◆ WHAT THIS TASK INVOLVES:
Narrow the data below down to the lines containing "waits".

======

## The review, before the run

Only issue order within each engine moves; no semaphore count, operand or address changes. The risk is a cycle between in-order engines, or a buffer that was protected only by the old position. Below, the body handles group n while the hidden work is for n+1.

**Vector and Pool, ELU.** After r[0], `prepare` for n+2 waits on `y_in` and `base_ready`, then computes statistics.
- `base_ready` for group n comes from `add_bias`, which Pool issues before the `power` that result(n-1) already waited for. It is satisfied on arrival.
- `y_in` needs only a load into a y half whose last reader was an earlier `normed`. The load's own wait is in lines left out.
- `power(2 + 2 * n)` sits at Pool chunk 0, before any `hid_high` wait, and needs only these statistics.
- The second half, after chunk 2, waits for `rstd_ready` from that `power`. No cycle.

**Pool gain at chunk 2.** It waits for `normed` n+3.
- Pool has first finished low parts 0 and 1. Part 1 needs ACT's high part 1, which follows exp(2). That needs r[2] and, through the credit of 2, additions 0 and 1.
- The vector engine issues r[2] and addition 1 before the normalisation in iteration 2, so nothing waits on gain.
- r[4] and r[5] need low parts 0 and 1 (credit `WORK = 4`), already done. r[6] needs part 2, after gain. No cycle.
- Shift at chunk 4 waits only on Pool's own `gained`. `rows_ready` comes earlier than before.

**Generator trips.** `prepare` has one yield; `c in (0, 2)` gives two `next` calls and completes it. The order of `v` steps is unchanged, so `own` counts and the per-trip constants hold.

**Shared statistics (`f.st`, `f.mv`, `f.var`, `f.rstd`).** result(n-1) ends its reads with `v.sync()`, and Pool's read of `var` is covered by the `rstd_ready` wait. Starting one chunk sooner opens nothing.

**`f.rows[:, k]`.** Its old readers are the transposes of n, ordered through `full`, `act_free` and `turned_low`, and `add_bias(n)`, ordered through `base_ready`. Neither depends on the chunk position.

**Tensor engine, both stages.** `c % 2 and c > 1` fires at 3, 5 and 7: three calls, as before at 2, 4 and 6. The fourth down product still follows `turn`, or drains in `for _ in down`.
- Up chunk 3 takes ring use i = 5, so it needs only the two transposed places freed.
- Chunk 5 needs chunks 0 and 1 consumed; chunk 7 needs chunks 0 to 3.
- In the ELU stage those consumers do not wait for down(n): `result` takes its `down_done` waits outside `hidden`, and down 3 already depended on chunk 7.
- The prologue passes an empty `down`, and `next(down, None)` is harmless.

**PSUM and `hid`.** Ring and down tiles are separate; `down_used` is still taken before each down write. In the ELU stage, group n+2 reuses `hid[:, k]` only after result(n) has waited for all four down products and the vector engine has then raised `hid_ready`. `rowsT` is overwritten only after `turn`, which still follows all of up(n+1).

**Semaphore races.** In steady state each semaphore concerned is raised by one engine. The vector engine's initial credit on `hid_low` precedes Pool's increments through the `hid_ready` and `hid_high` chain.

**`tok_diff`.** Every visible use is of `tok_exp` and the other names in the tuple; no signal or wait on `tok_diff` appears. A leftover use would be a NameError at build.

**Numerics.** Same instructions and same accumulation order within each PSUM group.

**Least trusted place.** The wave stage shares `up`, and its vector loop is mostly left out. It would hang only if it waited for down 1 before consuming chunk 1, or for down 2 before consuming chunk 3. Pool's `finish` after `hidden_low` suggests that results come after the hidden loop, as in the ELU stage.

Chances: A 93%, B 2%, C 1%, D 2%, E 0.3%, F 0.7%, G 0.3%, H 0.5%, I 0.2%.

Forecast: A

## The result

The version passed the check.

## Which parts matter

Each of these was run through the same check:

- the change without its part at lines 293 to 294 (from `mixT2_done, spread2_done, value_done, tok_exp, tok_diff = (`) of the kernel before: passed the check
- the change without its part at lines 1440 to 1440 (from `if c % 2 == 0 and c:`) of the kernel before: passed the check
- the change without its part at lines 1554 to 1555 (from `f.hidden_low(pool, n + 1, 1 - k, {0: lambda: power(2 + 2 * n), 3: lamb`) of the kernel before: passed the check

======

◆ TASK RESPONSE:
**Vector and Pool, ELU.** After r[0], `prepare` for n+2 waits on `y_in` and `base_ready`, then computes statistics.
- The second half, after chunk 2, waits for `rstd_ready` from that `power`. No cycle.
**Pool gain at chunk 2.** It waits for `normed` n+3.
- The vector engine issues r[2] and addition 1 before the normalisation in iteration 2, so nothing waits on gain.
- Shift at chunk 4 waits only on Pool's own `gained`. `rows_ready` comes earlier than before.
- In the ELU stage those consumers do not wait for down(n): `result` takes its `down_done` waits outside `hidden`, and down 3 already depended on chunk 7.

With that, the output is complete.